In early January, a ransomware attack on Finalsite, an internet software company that runs websites for thousands of public schools across the nation, led to a computer system blackout for about 5,000 schools.
Later that month, a cyber attack on Albuquerque Public Schools led to a district shutdown.
New Mexico lawmakers on both sides of the aisle want to fight back. A group of Democratic and Republican House members has introduced a bill that would appropriate $45 million to the state Public Education Department to develop a cybersecurity program for schools over a three-year period.
The House Education Committee held a hearing on the bill Friday but did not take a vote due to requests by lawmakers for some changes that would ensure charter schools are included in the program.
The bill calls for a response and recovery process and training for employees and students to identify and address potential cyber attacks.
In the first phase, 35 school districts and 18 charter schools would receive $8 million to start cybersecurity programs in fiscal year 2023. The education department would hire three new employees to oversee the program under House Bill 122.

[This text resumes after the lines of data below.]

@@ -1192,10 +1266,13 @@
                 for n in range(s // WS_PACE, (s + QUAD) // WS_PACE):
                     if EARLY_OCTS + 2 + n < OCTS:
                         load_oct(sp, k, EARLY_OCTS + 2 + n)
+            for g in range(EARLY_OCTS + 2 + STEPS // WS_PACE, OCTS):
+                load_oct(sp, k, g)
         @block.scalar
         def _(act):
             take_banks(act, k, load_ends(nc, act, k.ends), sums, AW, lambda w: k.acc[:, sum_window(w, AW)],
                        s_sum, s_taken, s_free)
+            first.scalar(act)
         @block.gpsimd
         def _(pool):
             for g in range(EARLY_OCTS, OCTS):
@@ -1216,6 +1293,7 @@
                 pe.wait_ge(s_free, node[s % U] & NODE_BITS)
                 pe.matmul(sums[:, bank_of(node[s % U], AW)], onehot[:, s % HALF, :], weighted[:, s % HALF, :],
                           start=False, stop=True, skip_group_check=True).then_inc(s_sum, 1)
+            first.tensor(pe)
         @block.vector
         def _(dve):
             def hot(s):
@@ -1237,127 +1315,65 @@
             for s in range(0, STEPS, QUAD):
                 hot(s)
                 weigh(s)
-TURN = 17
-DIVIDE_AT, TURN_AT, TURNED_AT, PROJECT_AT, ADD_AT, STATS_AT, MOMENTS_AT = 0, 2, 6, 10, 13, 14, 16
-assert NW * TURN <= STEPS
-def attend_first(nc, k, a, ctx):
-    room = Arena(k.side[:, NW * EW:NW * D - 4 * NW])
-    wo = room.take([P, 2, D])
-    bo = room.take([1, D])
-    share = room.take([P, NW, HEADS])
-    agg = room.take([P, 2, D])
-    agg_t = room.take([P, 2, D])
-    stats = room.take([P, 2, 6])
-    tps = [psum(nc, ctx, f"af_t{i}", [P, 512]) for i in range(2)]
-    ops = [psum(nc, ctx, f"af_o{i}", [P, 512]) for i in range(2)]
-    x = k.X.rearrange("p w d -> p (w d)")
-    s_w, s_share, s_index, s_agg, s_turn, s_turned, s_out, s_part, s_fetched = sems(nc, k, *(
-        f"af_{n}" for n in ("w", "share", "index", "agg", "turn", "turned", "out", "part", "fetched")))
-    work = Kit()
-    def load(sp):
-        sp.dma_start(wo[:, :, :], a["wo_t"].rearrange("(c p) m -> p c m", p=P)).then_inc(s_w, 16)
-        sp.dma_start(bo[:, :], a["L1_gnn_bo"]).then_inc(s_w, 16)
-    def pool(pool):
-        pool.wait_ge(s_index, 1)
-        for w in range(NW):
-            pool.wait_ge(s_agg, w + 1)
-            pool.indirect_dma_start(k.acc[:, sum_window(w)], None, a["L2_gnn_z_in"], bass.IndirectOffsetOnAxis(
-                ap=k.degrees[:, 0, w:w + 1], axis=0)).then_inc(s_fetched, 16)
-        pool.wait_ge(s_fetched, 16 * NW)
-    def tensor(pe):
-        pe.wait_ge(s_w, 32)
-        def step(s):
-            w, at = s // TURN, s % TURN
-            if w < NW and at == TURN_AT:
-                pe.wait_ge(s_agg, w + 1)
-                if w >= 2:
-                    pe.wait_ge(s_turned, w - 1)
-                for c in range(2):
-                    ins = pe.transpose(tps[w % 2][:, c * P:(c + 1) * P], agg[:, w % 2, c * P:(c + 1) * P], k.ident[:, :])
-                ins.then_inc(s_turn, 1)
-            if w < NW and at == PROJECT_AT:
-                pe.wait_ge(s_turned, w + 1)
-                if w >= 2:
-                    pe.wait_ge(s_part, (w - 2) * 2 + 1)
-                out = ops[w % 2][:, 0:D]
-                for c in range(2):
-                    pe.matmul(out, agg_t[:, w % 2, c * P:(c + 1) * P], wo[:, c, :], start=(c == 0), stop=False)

“The idea is to get this into place and right away,” said Lee Reynolds, director of information technology at Rio Rancho Public Schools.

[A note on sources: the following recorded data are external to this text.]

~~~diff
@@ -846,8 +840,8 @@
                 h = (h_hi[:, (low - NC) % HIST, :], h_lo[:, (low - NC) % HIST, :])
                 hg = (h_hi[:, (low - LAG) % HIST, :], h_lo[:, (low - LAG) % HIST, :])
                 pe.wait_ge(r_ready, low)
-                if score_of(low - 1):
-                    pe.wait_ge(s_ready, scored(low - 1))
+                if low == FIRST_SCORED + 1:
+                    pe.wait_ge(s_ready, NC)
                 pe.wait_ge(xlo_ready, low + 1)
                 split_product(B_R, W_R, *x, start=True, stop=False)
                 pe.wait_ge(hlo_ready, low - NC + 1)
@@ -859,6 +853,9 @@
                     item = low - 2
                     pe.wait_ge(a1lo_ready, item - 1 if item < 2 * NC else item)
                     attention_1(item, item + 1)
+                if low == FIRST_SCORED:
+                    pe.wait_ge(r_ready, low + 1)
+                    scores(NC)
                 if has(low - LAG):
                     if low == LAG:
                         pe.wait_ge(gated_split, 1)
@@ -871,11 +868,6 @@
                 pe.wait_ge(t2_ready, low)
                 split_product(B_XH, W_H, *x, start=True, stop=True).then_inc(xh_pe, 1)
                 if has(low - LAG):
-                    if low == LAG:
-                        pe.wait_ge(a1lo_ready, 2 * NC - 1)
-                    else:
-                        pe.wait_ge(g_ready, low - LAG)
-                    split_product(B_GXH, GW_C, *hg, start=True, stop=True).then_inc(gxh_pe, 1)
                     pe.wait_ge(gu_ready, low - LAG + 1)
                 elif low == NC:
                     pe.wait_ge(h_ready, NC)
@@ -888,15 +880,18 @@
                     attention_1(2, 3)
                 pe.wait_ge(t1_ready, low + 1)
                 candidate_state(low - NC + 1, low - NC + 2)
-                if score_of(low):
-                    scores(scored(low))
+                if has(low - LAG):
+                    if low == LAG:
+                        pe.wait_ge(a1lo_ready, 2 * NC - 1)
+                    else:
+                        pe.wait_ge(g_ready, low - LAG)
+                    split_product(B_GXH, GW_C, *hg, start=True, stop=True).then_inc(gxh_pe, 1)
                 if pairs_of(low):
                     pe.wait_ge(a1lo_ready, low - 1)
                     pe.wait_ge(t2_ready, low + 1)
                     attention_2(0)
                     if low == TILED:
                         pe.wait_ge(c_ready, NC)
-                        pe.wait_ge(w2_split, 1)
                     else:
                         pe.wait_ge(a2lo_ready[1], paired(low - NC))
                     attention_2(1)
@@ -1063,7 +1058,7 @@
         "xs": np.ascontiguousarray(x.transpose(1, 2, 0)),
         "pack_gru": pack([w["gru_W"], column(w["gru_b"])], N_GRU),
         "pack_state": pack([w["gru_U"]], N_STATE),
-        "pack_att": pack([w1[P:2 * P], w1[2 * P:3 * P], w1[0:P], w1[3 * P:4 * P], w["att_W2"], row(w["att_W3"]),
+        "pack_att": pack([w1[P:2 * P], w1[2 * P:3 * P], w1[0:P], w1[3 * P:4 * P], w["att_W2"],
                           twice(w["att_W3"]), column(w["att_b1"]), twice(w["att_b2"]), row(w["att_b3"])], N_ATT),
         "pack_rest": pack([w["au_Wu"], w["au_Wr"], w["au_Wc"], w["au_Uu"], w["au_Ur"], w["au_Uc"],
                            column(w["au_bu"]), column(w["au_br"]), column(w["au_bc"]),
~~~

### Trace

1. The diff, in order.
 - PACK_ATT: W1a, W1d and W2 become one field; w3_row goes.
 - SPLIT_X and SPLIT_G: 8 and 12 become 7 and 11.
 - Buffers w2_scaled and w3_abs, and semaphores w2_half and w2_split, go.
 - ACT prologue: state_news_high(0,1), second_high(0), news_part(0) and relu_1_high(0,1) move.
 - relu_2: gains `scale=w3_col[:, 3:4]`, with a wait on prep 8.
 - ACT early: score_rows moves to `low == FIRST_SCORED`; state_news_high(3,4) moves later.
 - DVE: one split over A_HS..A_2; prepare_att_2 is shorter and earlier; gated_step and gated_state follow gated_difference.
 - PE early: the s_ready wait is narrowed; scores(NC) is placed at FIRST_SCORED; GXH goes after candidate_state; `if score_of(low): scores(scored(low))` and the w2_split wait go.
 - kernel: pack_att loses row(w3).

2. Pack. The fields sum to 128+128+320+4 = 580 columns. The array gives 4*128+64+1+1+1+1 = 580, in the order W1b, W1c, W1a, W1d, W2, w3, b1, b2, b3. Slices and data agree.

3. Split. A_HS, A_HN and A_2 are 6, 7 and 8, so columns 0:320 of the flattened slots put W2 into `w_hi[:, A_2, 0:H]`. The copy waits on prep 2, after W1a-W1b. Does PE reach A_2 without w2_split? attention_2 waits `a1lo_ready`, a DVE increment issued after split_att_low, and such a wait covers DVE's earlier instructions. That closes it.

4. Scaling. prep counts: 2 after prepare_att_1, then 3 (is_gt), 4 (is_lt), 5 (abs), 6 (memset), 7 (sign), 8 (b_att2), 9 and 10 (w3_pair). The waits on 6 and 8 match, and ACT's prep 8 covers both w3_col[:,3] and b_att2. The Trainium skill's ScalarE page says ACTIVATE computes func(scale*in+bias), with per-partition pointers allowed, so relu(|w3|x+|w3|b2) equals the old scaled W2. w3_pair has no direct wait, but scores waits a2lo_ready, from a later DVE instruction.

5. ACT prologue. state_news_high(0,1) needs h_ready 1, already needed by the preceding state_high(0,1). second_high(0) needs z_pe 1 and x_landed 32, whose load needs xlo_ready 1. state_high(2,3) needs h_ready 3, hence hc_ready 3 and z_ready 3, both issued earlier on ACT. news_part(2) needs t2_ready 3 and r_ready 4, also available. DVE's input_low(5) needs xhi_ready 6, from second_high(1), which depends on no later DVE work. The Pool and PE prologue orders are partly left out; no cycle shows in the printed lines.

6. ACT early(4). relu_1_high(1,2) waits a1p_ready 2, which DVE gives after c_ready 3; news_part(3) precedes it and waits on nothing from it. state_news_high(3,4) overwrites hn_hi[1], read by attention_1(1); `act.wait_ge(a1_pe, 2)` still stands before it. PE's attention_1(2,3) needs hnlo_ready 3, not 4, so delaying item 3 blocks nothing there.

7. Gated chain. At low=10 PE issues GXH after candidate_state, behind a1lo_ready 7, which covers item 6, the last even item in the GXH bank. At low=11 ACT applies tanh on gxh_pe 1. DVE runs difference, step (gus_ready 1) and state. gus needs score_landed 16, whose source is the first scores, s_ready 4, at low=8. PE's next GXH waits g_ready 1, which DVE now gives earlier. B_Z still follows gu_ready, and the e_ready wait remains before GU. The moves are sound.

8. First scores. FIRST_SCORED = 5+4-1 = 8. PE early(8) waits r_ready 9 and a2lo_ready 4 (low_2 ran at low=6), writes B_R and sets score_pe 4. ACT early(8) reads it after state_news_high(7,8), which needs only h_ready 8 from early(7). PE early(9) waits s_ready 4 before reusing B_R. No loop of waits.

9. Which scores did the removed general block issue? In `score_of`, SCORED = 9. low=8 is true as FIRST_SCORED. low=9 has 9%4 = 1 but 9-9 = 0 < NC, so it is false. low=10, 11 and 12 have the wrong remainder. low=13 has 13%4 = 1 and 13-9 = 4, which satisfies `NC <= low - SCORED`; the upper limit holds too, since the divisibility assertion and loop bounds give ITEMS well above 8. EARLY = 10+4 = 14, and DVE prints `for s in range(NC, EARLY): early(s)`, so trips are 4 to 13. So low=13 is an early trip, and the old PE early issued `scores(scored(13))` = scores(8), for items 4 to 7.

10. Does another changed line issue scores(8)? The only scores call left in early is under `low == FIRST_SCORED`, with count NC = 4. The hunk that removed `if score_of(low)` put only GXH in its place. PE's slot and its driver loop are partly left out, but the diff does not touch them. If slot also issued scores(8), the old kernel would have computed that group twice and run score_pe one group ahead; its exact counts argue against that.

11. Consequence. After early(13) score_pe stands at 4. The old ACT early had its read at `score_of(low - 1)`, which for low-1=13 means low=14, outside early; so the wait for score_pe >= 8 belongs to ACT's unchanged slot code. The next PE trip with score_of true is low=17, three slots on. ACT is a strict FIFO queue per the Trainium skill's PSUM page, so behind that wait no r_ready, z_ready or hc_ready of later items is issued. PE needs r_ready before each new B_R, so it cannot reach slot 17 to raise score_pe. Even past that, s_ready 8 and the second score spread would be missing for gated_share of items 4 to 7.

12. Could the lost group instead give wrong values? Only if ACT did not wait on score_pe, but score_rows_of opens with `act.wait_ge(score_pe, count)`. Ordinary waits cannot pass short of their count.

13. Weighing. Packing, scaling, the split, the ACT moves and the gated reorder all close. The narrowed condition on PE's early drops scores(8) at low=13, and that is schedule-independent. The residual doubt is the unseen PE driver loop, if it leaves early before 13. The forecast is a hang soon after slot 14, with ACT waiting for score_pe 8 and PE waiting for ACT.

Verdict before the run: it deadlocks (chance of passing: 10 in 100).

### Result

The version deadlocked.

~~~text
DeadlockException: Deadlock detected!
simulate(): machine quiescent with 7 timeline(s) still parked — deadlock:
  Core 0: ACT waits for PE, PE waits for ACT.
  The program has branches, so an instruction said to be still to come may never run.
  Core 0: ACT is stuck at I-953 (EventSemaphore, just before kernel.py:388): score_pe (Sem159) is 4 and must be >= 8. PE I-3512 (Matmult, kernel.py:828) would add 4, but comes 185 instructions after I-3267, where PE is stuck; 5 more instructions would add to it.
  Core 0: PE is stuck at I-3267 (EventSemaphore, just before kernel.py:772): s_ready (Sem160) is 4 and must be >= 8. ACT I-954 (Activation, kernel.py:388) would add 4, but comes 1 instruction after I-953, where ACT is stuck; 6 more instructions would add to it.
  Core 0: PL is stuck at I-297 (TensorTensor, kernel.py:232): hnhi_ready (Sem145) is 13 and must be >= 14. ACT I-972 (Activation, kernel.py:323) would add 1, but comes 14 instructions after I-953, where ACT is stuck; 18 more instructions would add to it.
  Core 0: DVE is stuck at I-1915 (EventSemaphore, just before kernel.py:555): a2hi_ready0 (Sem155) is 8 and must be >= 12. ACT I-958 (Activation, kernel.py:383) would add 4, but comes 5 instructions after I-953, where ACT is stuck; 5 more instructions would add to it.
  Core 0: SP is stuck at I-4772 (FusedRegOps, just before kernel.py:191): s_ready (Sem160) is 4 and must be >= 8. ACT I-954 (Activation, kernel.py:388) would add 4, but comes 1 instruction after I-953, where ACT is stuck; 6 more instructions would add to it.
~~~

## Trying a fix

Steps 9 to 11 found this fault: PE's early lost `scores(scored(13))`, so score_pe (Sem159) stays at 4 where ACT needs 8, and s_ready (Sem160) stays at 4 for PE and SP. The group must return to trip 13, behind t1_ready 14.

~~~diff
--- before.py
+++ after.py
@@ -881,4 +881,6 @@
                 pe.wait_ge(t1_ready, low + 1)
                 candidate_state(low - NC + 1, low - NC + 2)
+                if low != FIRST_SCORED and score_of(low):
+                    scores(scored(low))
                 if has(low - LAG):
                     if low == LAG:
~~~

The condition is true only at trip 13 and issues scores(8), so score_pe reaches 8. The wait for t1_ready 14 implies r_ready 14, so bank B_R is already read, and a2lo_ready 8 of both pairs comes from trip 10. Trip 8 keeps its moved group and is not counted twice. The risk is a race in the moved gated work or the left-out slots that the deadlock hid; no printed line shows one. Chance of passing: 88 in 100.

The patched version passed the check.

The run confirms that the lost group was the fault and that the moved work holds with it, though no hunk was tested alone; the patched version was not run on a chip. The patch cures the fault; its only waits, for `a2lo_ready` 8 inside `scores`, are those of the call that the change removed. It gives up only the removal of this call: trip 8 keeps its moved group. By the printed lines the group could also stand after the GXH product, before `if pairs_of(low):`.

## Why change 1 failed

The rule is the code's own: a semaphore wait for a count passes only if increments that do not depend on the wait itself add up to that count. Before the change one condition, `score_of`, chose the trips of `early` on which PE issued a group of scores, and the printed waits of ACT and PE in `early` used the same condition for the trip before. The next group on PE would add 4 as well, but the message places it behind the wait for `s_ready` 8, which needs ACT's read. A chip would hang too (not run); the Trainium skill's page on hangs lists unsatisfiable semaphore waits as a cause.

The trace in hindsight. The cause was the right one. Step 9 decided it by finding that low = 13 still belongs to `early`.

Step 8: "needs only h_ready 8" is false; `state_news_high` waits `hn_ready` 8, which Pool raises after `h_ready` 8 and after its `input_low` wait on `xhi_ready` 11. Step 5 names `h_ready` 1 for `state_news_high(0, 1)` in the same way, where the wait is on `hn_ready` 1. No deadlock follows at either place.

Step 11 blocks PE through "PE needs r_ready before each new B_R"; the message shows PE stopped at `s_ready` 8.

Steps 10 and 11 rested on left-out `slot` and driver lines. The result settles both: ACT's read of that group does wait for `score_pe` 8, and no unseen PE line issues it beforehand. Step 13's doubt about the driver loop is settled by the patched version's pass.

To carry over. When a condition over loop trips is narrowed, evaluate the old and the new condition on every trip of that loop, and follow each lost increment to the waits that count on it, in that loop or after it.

Reynolds said nearly every cyber attack faced by schools comes through a phishing scam — an effort to gain personal information, such as bank account or Social Security numbers, by pretending to be a legitimate business.
“This can’t wait,” he said. “We need this funding; we need it now.”
One of the bill’s four sponsors, Rep. Raymundo Lara, D-Chamberino, said he hopes the employee training portion of the legislation helps teachers understand how to identify such scams and refrain from responding to them — an act that can infect an entire computer system.
“I hope there’s a lot of emphasis on that training aspect,” he said.
Max Baca, the information technology director at New Mexico Highlands University, told lawmakers, “We need to move quickly on this. More and more schools are going to be vulnerable. It’s only going to hinder our students.”
Committee members agreed to revisit the bill for a possible vote Monday after the sponsors make amendments.
Neal Weaver, chief information and strategy officer for Santa Fe Public Schools, said in an interview after the hearing the most important component of HB 122 is “to educate so we can keep these cyber attacks from happening.”
“We look at cyber threats from the perspective not of ‘if’ but ‘when,’” he said.
In the seven years Weaver has been employed with the district, he said it has only experienced one cyber attack, and that was against a vendor, not the district itself.
“We are doing everything we can to keep them from happening, but we prepare for when they do happen,” he said.